Start of Listed entries
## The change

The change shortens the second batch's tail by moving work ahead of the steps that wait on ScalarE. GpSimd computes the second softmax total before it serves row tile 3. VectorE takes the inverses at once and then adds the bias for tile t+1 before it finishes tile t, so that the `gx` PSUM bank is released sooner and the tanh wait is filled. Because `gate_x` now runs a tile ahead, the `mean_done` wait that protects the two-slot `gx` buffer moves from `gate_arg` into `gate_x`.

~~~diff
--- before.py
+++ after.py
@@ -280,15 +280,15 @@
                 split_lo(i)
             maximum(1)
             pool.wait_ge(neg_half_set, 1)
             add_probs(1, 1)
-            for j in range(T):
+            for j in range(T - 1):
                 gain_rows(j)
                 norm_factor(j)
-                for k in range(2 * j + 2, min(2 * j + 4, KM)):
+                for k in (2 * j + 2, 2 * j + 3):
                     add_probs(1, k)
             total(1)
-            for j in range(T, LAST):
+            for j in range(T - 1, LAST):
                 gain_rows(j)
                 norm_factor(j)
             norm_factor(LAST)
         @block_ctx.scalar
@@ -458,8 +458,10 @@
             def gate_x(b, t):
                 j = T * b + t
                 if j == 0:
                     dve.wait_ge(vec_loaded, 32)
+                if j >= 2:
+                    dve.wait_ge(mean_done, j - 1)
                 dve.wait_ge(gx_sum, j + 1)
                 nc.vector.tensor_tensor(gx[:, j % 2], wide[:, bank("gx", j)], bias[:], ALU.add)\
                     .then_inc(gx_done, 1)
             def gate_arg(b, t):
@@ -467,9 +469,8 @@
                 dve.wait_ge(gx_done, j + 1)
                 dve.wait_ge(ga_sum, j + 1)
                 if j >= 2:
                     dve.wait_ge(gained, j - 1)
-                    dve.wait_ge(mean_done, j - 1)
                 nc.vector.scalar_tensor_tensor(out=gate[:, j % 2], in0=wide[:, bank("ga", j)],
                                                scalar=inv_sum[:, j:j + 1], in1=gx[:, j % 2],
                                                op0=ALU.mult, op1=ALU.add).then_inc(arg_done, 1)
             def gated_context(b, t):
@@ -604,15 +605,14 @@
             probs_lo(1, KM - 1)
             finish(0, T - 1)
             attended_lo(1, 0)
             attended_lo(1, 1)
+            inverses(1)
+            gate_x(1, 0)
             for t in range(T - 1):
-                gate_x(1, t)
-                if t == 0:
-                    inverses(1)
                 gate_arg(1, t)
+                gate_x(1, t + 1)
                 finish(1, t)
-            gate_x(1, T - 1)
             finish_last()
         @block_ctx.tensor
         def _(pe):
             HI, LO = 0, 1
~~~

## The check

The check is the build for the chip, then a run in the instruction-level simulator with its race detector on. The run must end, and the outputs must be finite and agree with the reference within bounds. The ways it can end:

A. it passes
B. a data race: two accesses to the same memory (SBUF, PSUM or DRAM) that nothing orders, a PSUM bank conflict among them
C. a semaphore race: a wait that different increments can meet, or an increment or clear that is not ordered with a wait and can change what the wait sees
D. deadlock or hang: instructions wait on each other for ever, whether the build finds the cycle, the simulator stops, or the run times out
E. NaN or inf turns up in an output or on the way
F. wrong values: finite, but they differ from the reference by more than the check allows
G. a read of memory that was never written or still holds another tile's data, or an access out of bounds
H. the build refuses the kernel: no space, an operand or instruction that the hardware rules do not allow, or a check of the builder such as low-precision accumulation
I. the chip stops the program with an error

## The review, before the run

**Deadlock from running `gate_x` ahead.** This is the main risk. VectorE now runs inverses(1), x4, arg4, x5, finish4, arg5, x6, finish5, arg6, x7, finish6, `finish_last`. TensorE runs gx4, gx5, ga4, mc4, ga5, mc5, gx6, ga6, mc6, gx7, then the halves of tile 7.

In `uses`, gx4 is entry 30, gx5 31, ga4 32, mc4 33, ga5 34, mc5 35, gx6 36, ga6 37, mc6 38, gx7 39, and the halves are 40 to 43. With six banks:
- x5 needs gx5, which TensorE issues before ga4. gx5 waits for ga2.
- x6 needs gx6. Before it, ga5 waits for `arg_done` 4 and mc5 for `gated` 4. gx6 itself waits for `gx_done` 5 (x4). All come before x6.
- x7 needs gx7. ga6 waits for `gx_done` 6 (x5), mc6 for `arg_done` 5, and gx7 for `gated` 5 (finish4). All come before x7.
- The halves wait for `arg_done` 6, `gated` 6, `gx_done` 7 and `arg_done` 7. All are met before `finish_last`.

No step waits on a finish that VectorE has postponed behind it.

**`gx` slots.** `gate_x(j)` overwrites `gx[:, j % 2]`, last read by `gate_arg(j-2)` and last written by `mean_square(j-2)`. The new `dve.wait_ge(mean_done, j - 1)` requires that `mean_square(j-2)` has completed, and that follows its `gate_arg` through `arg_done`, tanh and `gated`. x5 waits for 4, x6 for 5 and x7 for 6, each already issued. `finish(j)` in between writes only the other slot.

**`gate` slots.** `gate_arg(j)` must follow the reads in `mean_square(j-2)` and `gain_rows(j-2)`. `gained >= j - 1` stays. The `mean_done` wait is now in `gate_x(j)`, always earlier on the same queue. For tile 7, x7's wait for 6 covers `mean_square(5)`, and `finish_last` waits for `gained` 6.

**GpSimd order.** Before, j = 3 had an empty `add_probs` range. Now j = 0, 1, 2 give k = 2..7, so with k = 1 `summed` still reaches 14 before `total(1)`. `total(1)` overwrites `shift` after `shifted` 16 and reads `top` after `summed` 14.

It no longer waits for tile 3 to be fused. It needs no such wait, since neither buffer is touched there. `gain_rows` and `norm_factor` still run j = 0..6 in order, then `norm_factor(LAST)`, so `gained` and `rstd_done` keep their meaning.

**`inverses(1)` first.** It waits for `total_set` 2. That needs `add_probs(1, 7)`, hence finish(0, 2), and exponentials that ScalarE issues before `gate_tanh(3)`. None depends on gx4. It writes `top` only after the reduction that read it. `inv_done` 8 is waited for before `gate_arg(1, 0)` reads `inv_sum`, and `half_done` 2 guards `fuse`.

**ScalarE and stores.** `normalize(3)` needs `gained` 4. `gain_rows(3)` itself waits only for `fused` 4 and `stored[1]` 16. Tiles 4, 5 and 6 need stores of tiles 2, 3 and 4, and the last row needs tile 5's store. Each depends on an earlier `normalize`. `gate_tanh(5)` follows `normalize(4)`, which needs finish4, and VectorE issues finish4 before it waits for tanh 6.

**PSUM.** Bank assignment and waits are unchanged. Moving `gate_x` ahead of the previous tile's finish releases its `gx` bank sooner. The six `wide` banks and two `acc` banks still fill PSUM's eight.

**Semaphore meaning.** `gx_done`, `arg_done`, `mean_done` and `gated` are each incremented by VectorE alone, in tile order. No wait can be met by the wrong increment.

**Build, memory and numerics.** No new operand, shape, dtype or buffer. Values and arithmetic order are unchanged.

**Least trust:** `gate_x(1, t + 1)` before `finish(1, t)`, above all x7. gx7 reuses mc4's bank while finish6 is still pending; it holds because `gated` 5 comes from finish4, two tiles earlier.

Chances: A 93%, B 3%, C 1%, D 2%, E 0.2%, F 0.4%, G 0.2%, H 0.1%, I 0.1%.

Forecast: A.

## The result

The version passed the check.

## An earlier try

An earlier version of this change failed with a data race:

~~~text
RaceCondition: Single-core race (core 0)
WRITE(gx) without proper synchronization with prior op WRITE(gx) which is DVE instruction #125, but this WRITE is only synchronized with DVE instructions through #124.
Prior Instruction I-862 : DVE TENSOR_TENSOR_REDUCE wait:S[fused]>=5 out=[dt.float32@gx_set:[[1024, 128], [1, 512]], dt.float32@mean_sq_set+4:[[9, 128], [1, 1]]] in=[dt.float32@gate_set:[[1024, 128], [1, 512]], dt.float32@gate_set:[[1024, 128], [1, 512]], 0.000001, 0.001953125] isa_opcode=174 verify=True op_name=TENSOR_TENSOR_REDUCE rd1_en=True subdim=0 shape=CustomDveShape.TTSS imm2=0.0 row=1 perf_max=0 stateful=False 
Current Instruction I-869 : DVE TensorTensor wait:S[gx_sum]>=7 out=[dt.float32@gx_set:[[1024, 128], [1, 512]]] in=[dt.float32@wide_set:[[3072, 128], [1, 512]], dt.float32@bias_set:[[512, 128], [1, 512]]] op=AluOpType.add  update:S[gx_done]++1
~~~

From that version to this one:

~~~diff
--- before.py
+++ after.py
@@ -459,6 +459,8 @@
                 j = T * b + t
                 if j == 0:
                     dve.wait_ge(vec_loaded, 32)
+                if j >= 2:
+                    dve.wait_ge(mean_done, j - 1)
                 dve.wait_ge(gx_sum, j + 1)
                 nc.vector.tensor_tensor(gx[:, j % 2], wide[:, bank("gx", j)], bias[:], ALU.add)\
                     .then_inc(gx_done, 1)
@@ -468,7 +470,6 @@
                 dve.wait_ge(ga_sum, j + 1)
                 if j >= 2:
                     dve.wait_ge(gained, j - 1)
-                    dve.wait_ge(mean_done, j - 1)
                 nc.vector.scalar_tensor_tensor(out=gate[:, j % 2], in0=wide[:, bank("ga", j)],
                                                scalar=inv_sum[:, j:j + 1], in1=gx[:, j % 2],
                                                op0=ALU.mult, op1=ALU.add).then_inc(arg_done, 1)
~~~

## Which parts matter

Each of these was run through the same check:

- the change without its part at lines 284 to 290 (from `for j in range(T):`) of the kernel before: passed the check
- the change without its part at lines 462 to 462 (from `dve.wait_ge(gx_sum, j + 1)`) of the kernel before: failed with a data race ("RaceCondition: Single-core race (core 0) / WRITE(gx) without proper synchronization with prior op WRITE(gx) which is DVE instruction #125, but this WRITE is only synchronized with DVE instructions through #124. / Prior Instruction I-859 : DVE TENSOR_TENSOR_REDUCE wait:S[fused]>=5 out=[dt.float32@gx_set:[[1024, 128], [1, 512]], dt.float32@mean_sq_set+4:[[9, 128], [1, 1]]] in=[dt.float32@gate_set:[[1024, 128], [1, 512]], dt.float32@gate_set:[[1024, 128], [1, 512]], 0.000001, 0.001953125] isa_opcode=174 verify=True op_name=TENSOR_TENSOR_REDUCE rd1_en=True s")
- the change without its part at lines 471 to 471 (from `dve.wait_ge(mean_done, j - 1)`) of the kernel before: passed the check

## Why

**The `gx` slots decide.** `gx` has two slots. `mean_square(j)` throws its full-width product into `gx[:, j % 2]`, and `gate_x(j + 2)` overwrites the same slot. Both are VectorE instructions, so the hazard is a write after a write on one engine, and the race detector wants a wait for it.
End of Listed entries
Start of Listed entries
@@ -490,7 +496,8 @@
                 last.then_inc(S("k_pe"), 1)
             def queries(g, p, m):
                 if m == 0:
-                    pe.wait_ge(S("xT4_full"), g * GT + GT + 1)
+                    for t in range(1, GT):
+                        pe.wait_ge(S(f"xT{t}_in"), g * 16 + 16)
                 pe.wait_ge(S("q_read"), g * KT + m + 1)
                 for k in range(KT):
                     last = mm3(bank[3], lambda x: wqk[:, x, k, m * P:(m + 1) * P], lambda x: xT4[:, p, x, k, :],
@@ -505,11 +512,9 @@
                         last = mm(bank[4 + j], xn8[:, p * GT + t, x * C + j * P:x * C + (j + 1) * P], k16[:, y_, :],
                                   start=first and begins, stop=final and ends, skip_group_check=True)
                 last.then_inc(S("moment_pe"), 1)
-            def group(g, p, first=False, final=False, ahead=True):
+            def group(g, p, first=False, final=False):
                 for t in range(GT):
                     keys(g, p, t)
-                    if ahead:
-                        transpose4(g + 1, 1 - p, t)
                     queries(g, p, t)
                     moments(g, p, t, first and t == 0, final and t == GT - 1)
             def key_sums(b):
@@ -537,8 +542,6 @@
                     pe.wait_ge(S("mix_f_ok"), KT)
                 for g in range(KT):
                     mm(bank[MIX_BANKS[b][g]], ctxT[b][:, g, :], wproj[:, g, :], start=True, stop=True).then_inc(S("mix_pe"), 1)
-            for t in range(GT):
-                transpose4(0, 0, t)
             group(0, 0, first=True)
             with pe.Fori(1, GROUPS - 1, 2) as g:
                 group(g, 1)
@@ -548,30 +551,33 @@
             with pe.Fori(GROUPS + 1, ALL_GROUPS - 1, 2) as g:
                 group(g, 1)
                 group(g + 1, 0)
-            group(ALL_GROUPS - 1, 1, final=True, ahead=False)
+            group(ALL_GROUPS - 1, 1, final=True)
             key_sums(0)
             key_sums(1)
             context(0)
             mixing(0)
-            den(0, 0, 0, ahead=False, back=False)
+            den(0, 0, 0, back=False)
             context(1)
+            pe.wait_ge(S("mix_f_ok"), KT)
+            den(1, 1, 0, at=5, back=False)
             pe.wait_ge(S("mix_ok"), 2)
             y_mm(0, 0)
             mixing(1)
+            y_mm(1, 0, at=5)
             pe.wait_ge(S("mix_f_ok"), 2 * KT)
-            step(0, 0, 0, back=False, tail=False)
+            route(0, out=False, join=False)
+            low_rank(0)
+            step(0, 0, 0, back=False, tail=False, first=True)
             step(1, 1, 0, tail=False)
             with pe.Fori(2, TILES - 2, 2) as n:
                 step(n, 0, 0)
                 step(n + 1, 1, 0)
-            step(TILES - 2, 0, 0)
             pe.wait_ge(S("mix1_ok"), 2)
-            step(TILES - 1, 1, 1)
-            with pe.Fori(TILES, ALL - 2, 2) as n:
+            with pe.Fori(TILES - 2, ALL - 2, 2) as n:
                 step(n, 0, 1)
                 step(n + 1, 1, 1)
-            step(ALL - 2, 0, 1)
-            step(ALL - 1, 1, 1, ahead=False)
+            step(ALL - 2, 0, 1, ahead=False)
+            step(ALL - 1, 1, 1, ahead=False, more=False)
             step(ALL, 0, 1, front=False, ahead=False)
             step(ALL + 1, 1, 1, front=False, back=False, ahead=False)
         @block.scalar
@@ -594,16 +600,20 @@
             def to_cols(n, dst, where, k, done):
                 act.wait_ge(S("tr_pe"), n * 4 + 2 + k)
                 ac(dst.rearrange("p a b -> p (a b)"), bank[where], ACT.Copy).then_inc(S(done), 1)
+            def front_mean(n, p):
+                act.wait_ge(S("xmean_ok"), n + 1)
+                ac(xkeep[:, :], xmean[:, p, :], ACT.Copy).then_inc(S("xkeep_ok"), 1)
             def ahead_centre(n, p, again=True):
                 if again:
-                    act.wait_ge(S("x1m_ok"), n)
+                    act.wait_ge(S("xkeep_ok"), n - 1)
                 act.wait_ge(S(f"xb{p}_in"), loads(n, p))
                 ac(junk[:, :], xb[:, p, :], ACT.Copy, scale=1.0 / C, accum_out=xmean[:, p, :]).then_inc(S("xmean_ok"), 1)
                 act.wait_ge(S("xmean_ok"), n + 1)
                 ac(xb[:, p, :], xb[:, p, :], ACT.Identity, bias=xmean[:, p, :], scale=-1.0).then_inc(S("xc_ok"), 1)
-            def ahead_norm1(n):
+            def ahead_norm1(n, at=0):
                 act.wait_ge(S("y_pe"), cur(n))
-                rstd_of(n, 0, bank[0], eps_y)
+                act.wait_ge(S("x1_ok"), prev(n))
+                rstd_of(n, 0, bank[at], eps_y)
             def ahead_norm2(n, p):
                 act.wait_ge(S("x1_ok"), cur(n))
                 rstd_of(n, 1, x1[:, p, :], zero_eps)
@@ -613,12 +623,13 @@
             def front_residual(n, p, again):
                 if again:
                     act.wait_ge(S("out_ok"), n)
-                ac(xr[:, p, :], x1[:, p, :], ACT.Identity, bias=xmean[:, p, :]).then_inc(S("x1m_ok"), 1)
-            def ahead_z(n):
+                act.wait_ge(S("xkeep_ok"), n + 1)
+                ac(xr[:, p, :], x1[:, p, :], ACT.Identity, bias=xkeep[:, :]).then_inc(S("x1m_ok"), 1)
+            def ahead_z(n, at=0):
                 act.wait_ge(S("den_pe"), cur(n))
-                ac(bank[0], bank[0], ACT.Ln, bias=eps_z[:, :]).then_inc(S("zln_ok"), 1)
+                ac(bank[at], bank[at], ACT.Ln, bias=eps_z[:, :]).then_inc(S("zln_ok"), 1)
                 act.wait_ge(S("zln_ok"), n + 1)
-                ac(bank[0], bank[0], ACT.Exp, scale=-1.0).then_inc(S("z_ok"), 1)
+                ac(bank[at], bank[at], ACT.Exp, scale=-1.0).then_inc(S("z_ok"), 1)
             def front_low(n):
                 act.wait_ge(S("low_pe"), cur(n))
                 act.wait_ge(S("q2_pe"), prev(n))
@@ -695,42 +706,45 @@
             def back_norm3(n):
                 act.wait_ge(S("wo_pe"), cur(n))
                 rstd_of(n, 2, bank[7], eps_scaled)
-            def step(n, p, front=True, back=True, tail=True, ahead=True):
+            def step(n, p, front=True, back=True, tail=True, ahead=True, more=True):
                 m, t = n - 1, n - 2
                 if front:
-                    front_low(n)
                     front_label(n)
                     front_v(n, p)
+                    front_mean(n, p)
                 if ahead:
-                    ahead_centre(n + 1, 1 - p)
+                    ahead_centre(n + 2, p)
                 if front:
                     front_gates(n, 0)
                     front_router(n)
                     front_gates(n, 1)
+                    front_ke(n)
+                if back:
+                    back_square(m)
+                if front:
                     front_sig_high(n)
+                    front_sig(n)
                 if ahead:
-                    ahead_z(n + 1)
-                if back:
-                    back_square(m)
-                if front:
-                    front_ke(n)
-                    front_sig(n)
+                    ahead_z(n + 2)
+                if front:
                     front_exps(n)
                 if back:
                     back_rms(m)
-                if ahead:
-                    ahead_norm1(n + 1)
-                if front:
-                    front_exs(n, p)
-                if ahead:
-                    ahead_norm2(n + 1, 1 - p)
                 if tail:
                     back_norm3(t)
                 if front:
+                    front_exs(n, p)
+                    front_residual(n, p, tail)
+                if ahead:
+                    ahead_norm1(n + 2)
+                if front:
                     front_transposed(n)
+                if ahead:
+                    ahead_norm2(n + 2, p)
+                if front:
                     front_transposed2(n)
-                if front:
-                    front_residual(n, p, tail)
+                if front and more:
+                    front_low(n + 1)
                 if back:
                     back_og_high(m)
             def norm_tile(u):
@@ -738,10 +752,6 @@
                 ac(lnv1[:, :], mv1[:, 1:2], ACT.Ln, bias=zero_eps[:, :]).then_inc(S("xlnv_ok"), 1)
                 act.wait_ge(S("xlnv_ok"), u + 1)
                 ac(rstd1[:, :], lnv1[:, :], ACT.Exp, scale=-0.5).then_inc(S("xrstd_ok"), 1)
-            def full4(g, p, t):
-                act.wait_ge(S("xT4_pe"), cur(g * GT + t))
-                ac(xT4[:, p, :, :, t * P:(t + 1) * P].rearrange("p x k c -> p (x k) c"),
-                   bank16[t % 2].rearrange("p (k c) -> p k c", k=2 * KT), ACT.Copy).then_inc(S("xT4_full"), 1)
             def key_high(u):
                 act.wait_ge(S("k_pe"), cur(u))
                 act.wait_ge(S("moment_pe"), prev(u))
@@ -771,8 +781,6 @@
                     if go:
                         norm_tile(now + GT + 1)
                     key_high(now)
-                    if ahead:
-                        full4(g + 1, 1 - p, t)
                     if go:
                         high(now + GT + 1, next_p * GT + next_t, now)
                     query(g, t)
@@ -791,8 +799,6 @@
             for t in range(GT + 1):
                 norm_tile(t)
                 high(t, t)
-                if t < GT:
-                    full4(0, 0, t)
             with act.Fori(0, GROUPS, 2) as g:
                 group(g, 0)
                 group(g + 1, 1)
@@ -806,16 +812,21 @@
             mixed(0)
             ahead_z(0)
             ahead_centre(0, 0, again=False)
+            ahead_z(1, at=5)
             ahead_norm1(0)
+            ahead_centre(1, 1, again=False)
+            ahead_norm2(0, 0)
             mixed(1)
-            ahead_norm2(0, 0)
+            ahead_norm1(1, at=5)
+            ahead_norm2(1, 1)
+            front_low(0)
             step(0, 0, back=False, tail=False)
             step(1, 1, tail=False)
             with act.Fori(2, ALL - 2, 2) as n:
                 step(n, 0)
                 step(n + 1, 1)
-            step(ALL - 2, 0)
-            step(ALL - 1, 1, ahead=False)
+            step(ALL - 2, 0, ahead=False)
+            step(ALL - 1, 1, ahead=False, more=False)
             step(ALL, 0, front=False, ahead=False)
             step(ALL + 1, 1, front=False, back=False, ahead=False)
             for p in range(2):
End of Listed entries
Start of Listed entries
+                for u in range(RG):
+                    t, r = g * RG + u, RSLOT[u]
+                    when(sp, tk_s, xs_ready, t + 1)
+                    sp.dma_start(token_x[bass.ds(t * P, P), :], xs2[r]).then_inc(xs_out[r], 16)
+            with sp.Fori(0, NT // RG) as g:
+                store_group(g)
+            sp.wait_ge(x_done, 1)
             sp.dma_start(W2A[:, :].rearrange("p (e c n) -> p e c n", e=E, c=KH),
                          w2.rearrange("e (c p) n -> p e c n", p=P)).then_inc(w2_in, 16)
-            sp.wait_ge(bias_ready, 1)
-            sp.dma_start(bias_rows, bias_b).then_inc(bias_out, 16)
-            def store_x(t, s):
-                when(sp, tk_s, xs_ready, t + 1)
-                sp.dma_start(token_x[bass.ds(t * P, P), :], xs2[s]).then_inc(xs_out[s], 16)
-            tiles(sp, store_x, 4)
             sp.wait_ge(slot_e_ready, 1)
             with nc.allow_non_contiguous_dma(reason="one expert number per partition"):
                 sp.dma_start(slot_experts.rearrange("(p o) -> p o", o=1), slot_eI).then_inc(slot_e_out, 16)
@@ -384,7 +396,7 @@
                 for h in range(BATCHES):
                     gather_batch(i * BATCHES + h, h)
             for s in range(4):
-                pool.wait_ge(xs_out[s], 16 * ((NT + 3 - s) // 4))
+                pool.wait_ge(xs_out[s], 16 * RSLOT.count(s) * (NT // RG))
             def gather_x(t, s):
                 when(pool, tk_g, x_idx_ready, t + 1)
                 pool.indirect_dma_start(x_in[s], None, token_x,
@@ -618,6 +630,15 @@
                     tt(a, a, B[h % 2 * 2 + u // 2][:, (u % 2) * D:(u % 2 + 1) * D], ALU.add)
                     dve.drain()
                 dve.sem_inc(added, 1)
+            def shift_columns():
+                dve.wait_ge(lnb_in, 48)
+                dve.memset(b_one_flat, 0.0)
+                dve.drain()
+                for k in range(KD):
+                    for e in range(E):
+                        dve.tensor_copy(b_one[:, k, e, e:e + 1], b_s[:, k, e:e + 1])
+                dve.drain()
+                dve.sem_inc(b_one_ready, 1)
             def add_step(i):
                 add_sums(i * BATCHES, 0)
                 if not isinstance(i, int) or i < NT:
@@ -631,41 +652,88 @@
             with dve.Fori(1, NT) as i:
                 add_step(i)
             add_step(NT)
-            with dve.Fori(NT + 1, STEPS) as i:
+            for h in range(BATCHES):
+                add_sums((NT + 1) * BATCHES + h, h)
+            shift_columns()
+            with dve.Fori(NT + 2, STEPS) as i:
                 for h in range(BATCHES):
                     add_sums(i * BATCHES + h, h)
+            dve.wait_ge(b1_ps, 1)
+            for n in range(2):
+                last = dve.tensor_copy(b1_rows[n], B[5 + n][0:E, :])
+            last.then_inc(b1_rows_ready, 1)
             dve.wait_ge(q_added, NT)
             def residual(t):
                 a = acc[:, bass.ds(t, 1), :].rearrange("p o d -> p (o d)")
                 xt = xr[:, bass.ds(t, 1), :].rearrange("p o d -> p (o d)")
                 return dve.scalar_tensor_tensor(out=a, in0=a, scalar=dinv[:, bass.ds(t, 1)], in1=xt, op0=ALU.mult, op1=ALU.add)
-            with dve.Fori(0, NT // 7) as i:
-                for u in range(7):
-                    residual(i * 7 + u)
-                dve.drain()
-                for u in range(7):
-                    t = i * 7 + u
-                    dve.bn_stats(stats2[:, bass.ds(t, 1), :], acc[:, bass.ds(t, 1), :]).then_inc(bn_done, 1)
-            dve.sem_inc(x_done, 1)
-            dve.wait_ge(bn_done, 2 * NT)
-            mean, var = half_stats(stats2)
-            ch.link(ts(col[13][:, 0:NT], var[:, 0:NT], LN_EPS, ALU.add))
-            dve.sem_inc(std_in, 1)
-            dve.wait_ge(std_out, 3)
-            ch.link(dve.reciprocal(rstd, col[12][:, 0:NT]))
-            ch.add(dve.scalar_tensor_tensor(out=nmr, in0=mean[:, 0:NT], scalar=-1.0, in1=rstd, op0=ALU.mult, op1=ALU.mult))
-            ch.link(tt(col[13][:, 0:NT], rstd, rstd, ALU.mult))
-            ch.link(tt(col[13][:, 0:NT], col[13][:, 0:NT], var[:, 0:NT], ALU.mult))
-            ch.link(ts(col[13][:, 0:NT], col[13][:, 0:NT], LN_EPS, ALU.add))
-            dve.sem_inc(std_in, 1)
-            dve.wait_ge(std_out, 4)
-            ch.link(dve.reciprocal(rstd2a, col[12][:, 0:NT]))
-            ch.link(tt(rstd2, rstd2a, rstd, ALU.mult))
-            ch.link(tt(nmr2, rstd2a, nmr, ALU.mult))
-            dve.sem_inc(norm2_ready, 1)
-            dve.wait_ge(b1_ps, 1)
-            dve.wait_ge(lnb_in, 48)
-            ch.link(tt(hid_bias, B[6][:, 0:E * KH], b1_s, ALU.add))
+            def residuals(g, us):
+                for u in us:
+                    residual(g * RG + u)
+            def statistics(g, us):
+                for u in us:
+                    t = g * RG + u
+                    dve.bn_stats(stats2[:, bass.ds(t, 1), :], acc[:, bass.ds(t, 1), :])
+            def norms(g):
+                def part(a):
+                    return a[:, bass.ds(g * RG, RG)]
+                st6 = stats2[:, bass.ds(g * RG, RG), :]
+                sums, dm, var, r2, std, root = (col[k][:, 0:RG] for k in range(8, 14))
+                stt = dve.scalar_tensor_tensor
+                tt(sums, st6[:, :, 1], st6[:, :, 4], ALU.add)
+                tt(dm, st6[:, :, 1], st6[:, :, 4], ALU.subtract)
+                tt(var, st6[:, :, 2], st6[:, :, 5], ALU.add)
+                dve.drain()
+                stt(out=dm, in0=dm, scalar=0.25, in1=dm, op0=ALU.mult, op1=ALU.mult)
End of Listed entries
§ What is being asked:
Above are entries; state the number of lines among them that contain "Fori", and nothing else.

§ Solution:
12